Below is a code snippet showing how to use the four methods to get data from Fabric into R:
```{r, eval=FALSE}
# First find your 'tenant' ID & 'client' ID (app registration) in Azure/Entra
# You may be able to use the default Azure CLI app id;
# this will be automatically used if you do not set 'FABRICQUERYR_CLIENT_ID'
# The AzureAuth package is used to acquire tokens; you may be redirected
# to a browser window to sign in the first time
library(fabricQueryR)
# Sys.setenv(FABRICQUERYR_TENANT_ID = "...")
# Sys.setenv(FABRICQUERYR_CLIENT_ID = "...")
# SQL connection to Data Warehouse or Lakehouse --------------------------------
# Find your SQL connection string in Fabric by going to a Lakehouse or Data
# Warehouse item, then go to 'Settings' -> 'SQL analytics endpoint'
# Ensure that the account/principal you authenticate with has access to
# the workspace
# Get connection
con <- fabric_sql_connect(
server = "2gxz...4qiy.datawarehouse.fabric.microsoft.com"
)
# List databases
DBI::dbGetQuery(con, "SELECT name FROM sys.databases")
# List tables in the current database
DBI::dbGetQuery(
con,
"
SELECT TABLE_SCHEMA, TABLE_NAME
FROM INFORMATION_SCHEMA.TABLES
WHERE TABLE_TYPE = 'BASE TABLE'
"
)
# Read 'Customers' table
df_sql <- DBI::dbReadTable(con, "Customers")
# Close connection
DBI::dbDisconnect(con)
# Table from Lakehouse via OneLake data access ---------------------------------
# Ensure that the account/principal you authenticate with has access via
# being part of the workspace, or via Lakehouse -> Manage OneLake data access
df_onelake <- fabric_onelake_read_delta_table(
table_path = "Customers",
workspace_name = "ExampleWorkspace",
lakehouse_name = "Lakehouse.Lakehouse",
)
# DAX query against Semantic Model ---------------------------------------------
# Find your connection string in Fabric by going to a 'Semantic Model' item,
# then go to 'File' -> 'Settings' -> 'Server settings'
# Ensure that the account you use to authenticate has access to the workspace,
# or that you have been granted 'Build' permissions on the dataset (via share)
df_dax <- fabric_pbi_dax_query(
connstr = paste0(
"Data Source=powerbi://api.powerbi.com/v1.0/myorg/",
"ExampleWorkspace;Initial Catalog=test data 1;"
),
dax = "EVALUATE TOPN(100000, 'Sheet1')"
)
# Livy API query to execute Spark code -----------------------------------------
# Find your connection string in Fabric by going to a 'Lakehouse' item,
# then go to 'Settings' -> 'Livy Endpoint' -> 'Session job connection string'
# Ensure that the account you use to authenticate has access to the workspace
# Run a Livy SparkR query
livy_sparkr_result <- fabric_livy_query(
livy_url = "https://api.fabric.microsoft.com/v1/workspaces/.../lakehouses/.../livyapi/..."
kind = "sparkr",
code = "print(1+2)"
)
# (See example in `?fabric_livy_query` for how to get data from the Lakehouse to R with Spark)
```
## Background
Microsoft Fabric is a new data platform from Microsoft which combines various data services,
including data warehousing, data lakes, and business intelligence.
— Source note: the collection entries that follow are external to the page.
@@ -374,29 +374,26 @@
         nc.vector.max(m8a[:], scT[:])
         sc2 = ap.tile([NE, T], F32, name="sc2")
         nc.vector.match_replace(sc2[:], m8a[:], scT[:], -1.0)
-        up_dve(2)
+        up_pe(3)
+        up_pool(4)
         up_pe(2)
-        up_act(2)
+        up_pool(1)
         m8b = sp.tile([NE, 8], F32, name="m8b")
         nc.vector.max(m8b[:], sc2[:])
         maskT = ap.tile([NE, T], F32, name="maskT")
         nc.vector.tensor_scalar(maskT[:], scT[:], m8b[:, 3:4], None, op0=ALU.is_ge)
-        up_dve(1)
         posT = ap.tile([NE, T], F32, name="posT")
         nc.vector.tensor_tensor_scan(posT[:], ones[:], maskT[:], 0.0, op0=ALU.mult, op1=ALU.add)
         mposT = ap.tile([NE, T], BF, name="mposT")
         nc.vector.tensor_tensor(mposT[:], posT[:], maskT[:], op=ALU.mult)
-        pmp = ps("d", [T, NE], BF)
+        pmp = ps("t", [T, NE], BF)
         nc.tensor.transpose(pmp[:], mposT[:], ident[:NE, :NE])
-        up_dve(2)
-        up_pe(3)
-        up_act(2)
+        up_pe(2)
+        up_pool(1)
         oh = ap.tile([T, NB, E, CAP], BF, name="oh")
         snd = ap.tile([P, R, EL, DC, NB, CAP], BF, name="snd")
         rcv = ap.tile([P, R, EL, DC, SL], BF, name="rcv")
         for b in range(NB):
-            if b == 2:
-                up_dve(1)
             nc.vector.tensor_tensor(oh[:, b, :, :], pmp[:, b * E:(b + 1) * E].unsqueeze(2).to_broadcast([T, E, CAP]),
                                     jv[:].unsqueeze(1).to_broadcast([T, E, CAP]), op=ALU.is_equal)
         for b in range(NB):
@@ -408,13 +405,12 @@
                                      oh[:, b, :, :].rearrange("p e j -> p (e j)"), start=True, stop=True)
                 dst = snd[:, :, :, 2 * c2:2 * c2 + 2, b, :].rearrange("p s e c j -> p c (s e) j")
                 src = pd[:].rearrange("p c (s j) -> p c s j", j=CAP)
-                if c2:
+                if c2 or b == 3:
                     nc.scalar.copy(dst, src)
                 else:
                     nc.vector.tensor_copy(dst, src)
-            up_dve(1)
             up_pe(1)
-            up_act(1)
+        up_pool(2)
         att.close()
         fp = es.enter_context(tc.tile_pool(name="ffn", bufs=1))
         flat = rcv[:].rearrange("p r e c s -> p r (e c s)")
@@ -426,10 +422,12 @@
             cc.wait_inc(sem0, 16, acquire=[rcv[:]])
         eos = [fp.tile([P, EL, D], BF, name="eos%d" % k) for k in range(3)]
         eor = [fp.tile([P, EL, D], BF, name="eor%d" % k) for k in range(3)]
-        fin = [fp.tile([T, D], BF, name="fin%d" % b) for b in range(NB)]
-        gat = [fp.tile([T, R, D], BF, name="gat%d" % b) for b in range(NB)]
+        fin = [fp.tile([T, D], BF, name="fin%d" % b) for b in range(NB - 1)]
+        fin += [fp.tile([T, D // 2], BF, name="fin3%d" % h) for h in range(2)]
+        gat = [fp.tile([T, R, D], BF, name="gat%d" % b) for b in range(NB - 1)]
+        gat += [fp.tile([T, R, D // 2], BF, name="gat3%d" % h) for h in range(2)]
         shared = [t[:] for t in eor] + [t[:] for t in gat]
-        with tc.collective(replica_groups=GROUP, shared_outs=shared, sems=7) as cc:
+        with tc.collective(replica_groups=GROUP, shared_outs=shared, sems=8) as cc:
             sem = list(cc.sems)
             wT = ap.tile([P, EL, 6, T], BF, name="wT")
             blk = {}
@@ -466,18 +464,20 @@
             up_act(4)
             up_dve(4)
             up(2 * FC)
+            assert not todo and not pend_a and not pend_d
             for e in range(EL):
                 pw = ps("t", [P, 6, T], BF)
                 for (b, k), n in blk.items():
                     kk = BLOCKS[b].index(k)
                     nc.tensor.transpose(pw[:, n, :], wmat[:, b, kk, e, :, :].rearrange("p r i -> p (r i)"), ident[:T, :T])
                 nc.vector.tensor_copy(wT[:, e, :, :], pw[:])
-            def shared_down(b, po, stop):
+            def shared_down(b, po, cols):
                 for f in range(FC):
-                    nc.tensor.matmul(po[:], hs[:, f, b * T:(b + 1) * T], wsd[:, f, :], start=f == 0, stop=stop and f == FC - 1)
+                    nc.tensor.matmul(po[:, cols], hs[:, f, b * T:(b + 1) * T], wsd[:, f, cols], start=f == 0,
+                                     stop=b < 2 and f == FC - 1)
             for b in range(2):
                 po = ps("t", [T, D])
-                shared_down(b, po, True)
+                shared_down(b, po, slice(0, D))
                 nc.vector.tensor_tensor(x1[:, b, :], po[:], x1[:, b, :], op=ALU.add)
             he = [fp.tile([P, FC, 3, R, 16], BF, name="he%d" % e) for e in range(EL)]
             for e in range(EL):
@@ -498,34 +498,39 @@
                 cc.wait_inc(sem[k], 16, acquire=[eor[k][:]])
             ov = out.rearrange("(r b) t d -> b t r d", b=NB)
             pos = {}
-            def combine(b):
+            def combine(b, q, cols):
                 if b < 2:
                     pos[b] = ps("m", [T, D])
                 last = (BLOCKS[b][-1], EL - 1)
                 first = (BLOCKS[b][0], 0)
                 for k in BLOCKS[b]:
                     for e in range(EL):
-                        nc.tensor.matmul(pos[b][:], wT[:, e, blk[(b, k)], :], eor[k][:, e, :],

It is built on top of Azure Data Services and integrates with Power BI for analytics and reporting.
Microsoft is actively promoting Fabric as the next-generation data platform for organizations using Microsoft Azure and Power BI.
As our organization started working with Microsoft Fabric, I found that that loading data into R from Fabric was not
yet straightforward, and took some effort to get working. To help others in the same situation,
I decided to share the functions I created to make this easier.